Bennet's the bootmaker, and I works for him and lives in the
basement, 'long of wife and Kit."
"Beauchamp Street--oh yes, I know. Then you had better get the child
home." He nodded and smiled at Kit as he moved away.
Caleb gazed after him with open mouth and pale eyes full of
speechless gratitude; but Kit had unfurled the umbrella proudly, and
sat like a queen in a silken tent.
"Ain't he a gentleman!" she exclaimed with a joyous chuckle; "seems
to me the angels must be his sort.
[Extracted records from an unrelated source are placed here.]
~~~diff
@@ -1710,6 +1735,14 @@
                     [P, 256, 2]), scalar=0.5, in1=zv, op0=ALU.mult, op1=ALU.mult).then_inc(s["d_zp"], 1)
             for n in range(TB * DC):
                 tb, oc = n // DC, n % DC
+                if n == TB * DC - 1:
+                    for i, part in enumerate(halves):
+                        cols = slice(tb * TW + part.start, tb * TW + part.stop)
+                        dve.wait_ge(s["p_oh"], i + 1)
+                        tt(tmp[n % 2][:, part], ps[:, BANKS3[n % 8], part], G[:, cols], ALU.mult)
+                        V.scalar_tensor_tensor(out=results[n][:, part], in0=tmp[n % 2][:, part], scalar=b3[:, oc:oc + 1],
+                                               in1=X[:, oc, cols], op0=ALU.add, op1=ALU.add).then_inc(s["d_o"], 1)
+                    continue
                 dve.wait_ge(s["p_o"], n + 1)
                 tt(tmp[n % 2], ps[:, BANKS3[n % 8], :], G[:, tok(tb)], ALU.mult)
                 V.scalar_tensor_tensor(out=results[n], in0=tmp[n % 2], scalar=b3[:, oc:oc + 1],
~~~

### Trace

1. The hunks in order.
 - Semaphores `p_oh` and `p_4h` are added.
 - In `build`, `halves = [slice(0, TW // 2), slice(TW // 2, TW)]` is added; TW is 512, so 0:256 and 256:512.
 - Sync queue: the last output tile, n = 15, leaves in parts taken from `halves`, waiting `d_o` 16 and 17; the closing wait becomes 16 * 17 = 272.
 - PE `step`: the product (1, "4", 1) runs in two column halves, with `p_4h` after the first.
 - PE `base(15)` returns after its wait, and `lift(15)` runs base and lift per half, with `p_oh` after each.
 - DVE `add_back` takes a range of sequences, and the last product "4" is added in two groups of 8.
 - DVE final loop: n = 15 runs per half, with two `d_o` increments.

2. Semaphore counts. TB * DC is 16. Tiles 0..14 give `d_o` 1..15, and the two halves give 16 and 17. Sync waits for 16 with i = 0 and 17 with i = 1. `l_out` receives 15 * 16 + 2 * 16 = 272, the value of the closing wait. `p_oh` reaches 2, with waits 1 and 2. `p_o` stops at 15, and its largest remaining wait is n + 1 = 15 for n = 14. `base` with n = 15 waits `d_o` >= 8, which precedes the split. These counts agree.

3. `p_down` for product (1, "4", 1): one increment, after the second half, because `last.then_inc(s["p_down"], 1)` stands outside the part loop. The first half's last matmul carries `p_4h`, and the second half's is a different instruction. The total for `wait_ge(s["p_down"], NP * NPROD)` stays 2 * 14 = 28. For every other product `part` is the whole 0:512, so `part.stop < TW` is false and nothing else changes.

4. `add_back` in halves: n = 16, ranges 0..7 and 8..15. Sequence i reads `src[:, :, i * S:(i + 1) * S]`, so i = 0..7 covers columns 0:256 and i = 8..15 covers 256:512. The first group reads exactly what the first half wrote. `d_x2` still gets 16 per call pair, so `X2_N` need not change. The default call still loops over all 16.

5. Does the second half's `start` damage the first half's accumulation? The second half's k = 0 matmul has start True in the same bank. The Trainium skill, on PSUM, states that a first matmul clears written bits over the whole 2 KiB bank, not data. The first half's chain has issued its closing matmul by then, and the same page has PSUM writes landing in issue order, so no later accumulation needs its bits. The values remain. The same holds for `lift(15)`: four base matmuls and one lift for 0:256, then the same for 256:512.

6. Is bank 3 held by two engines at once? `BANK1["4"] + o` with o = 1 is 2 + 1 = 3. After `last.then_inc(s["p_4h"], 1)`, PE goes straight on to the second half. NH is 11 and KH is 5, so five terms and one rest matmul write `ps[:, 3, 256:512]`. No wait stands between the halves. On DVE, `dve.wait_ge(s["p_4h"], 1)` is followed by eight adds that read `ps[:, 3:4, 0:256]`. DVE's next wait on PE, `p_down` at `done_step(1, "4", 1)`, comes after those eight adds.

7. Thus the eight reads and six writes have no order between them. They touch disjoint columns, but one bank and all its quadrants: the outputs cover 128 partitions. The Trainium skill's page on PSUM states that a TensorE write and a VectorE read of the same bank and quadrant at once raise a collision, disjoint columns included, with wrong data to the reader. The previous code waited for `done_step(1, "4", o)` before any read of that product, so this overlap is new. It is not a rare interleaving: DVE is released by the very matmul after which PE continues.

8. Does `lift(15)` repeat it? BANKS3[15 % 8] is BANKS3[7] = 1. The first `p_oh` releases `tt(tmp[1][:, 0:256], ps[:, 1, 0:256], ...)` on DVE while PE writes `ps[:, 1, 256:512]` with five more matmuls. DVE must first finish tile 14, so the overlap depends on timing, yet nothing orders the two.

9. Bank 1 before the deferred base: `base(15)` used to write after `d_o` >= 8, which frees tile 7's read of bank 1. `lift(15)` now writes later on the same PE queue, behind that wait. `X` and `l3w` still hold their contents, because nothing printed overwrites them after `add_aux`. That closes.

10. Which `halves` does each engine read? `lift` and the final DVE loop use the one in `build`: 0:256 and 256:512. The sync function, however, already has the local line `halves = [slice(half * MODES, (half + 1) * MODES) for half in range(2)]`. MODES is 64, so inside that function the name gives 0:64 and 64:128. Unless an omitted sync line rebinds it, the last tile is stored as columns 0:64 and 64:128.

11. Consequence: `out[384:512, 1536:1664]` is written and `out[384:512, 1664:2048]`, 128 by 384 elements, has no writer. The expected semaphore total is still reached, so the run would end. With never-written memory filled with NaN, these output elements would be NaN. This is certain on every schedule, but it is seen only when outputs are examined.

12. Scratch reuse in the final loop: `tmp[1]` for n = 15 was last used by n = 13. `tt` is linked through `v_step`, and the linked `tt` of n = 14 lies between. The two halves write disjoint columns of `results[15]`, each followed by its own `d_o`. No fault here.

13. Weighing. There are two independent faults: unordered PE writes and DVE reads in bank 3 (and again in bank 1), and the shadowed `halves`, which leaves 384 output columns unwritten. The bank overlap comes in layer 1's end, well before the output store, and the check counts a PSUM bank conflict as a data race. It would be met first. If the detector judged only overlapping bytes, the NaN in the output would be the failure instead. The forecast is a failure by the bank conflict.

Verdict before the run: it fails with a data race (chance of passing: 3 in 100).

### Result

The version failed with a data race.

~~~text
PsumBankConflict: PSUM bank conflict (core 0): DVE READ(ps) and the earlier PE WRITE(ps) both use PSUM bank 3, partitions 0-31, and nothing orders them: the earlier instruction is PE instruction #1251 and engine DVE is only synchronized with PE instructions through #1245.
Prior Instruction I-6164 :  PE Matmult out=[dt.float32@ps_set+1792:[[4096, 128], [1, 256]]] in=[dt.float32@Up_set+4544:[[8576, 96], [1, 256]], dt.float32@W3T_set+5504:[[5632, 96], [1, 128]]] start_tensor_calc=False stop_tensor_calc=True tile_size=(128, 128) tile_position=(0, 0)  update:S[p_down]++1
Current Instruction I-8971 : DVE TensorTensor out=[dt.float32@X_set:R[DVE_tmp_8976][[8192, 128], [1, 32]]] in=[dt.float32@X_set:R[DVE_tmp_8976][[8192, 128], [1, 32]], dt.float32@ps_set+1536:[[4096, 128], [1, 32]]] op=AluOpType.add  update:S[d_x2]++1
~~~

Wasn't he just splendid, dad!"
But Caleb, who was trundling the perambulator down a side street,
only shook his head in silence.
Malcolm felt a warm glow of exhilaration, which secretly moved him
to astonishment, as he ran lightly up the long bare flights of
stairs to his chambers. "A mere trifle like that," he said to
himself contemptuously, as he entered the outer room, where a small
and exceedingly sharp office boy, rejoicing in the euphonious name
of Malachi Murphy, beguiled the tedium of the waiting hours by
cutting the initials of his family on the legs of the table.
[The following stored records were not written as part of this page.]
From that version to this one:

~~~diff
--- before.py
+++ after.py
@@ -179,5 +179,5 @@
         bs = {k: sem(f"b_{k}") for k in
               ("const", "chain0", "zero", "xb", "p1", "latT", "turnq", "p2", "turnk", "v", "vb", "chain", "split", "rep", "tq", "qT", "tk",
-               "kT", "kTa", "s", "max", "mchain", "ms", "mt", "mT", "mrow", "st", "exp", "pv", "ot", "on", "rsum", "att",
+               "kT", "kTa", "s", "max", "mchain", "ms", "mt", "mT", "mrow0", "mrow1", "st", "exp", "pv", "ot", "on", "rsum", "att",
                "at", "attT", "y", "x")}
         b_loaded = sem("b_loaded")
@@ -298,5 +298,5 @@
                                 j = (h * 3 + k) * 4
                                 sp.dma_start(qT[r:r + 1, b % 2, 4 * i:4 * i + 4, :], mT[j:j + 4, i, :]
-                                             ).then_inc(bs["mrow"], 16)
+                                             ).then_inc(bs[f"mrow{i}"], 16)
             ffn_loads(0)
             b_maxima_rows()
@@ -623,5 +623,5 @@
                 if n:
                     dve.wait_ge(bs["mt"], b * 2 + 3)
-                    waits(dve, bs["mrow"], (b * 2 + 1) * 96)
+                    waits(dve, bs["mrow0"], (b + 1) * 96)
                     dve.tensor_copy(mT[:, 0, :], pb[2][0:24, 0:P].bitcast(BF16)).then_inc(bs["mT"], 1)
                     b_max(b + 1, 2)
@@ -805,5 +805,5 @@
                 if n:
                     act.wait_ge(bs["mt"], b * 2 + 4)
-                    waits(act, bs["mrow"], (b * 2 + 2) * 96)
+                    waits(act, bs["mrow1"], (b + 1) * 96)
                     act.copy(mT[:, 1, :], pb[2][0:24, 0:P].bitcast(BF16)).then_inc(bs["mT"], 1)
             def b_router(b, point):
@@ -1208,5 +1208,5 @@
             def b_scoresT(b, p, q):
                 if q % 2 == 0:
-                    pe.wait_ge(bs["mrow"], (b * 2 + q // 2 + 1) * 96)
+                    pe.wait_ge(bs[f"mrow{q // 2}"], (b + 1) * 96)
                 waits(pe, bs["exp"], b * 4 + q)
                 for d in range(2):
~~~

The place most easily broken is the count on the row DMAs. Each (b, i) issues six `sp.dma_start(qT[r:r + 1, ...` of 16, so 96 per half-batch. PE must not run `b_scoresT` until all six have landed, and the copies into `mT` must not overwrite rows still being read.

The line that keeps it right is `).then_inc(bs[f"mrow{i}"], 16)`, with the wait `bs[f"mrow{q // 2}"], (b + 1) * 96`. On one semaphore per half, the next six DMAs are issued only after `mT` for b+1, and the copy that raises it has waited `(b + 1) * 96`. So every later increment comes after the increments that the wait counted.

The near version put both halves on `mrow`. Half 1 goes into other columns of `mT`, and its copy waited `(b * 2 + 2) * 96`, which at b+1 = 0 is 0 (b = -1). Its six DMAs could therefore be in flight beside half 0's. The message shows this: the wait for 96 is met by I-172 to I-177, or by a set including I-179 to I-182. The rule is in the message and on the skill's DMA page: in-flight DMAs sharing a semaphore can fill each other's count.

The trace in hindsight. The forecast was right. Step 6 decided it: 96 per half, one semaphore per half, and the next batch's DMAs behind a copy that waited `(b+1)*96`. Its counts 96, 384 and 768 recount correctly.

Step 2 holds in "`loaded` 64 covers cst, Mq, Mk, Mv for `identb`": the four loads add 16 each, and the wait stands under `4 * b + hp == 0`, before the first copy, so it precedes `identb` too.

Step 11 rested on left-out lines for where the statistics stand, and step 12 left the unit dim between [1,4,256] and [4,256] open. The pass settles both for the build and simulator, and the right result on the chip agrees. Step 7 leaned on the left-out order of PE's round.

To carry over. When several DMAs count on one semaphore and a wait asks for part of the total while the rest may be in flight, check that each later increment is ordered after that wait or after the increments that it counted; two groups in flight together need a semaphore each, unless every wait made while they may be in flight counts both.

When Malcolm wanted to amuse a friendly visitor, he would question
Malachi blandly and innocently on his brothers' and sisters' names.
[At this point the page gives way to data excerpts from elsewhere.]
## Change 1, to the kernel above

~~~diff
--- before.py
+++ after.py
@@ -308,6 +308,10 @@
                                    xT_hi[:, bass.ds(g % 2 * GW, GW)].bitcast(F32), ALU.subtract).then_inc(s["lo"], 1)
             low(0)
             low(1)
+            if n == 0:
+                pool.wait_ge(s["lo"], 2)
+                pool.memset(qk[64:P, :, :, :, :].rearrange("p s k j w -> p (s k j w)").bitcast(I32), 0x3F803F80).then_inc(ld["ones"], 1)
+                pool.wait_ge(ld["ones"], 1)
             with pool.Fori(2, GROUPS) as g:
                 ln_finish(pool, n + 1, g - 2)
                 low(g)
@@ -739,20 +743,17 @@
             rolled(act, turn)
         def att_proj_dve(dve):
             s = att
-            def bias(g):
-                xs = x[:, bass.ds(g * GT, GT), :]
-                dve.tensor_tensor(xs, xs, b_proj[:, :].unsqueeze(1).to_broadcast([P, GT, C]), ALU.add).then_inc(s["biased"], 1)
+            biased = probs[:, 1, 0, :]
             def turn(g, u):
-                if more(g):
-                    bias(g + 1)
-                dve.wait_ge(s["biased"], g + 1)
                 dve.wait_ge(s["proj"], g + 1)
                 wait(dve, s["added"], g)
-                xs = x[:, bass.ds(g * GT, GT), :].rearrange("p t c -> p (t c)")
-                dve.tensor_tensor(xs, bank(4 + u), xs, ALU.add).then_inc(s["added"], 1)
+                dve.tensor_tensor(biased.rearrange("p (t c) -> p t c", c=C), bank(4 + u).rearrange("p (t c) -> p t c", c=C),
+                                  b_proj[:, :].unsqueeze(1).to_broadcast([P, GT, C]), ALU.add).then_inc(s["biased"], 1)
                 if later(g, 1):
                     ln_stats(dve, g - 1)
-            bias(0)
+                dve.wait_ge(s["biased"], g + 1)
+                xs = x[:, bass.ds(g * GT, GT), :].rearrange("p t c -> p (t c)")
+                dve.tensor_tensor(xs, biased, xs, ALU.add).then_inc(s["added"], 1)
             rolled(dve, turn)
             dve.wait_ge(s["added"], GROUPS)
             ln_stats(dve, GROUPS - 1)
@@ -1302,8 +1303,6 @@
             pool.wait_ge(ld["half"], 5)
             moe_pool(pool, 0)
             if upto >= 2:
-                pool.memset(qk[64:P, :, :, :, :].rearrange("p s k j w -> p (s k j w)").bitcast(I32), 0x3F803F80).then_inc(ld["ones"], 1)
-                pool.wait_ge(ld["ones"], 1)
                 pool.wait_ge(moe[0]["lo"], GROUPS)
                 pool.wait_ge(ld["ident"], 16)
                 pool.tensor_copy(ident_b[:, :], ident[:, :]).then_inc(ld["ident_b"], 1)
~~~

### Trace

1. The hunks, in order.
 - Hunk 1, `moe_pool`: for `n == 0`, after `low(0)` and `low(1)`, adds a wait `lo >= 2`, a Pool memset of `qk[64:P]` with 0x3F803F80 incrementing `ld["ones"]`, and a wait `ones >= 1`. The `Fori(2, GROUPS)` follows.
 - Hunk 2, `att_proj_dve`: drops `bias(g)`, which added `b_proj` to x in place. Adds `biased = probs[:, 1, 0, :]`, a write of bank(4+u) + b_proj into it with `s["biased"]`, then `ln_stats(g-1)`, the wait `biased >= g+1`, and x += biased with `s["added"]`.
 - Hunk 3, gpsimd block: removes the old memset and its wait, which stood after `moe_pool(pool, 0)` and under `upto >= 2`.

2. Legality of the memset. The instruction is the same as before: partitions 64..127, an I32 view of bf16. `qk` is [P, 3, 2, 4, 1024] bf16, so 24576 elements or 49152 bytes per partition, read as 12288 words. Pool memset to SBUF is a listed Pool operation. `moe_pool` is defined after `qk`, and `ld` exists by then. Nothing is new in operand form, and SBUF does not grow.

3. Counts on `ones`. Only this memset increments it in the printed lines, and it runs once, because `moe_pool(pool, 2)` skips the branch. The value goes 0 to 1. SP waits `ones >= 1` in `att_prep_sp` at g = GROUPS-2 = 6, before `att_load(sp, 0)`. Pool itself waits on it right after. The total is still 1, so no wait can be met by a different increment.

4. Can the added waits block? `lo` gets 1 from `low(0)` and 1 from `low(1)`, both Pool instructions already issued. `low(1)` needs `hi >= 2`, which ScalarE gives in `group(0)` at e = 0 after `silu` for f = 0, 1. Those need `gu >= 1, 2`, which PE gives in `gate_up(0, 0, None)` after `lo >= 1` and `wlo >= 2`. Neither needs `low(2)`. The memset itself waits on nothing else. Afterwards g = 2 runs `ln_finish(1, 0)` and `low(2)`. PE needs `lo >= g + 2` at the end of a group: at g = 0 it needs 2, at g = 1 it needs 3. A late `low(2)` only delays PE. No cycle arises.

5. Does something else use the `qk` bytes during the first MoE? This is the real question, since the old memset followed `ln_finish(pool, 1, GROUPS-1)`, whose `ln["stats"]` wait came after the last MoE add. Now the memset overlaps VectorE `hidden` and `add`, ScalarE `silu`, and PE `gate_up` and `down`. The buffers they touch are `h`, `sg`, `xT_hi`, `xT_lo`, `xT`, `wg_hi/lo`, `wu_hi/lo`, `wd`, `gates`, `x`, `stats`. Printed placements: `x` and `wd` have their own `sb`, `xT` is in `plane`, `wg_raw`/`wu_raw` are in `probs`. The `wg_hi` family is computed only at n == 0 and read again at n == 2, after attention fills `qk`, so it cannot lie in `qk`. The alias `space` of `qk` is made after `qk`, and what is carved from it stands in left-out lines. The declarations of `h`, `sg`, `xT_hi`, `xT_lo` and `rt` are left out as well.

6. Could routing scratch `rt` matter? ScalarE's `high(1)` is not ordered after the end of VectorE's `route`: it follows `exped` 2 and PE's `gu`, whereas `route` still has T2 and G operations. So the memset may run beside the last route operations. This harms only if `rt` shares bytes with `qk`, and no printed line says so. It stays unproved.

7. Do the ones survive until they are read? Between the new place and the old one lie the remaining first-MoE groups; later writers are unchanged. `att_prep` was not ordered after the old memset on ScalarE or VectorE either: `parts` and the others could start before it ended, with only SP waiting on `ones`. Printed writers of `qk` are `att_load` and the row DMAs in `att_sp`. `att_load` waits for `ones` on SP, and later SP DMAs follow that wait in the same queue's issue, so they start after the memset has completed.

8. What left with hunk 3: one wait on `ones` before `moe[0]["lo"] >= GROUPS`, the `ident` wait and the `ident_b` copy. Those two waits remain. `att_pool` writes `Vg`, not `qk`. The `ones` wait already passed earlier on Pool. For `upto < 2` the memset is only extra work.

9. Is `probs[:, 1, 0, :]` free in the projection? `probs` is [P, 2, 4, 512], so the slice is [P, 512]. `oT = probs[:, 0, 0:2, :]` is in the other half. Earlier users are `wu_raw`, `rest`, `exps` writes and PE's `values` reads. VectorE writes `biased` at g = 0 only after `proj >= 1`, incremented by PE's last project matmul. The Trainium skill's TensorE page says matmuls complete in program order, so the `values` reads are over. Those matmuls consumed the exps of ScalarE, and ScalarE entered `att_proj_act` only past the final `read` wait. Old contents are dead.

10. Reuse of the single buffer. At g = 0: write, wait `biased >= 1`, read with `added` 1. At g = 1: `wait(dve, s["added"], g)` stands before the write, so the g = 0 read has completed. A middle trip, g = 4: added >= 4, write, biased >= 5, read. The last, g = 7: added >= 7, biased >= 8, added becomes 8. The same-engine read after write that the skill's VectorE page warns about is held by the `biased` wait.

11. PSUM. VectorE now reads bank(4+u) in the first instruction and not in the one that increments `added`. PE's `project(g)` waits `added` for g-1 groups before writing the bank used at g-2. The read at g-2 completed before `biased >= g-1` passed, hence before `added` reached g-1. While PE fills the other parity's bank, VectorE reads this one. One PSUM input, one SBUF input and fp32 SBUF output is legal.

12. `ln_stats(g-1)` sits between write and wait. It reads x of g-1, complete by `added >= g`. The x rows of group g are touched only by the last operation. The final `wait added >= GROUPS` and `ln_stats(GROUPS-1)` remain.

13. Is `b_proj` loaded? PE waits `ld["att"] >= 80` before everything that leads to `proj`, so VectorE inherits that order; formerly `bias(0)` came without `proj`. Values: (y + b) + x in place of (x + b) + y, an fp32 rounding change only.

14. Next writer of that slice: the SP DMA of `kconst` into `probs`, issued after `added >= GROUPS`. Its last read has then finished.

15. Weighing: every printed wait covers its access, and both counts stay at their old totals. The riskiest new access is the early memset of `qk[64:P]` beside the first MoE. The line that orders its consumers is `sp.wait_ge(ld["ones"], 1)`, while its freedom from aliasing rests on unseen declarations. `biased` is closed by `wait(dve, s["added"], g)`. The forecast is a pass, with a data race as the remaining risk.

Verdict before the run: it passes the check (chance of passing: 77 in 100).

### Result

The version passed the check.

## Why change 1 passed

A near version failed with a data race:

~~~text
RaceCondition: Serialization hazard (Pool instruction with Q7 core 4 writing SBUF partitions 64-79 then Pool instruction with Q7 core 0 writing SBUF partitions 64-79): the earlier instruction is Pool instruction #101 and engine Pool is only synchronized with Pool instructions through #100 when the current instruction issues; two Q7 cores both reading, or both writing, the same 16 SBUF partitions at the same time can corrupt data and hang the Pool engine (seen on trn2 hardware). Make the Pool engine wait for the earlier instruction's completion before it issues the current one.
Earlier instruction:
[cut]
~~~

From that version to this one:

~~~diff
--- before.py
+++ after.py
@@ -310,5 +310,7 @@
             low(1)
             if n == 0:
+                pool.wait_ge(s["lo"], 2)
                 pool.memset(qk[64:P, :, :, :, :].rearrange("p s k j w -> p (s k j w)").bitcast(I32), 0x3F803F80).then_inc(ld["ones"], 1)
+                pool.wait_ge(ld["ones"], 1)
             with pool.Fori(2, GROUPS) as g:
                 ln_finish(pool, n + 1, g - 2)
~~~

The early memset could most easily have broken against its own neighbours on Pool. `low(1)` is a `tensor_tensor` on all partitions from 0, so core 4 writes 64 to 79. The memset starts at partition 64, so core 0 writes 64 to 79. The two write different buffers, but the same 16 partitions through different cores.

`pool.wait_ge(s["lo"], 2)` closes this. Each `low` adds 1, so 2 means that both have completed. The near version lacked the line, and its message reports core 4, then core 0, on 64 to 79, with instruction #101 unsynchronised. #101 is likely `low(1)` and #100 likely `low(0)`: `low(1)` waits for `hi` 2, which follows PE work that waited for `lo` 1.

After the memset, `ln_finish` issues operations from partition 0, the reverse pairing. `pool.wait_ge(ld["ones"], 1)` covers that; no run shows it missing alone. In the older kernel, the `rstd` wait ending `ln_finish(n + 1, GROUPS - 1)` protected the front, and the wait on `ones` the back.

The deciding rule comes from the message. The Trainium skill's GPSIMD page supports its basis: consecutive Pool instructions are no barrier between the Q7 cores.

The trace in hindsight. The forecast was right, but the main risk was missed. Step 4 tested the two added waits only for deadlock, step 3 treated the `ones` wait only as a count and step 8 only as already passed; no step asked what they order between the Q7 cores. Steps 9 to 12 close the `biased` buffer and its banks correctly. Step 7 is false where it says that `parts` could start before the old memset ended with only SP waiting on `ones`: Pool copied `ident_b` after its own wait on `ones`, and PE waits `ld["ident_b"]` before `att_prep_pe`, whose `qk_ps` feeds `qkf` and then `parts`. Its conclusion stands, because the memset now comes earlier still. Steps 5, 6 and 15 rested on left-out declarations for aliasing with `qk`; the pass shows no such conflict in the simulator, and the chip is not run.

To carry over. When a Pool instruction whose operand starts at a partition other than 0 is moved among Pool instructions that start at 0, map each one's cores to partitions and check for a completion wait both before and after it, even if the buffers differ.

"You are all minor prophets," he would say carelessly. "I think Mr.
So-and-So would be interested to hear how you came by these names."
And thus encouraged, Malachi would twist his face knowingly, until
it resembled a gargoyle rather than a human face, and start away as
though he had been wound up afresh.
"Well, it was like this, sir. Father was just reading Hosea on
Sunday evening, when mother took bad, and so they made up their
minds that they would call my eldest brother Hosea; the next one was
Joel, because father liked the name; and by-and-by mother put in her
word for Amos. Obadiah only lived five weeks; and the next was a
girl, and they called her Micah. Father wouldn't have none of us
christened Jonah, because he said he was real mean; but we had
Nahum, and Habakkuk Zephaniah and Haggai Zechariah; and when my time
came there was nothing left but Malachi, and father said we had
better finish the job: and so Malachi I was. It is a blessing,"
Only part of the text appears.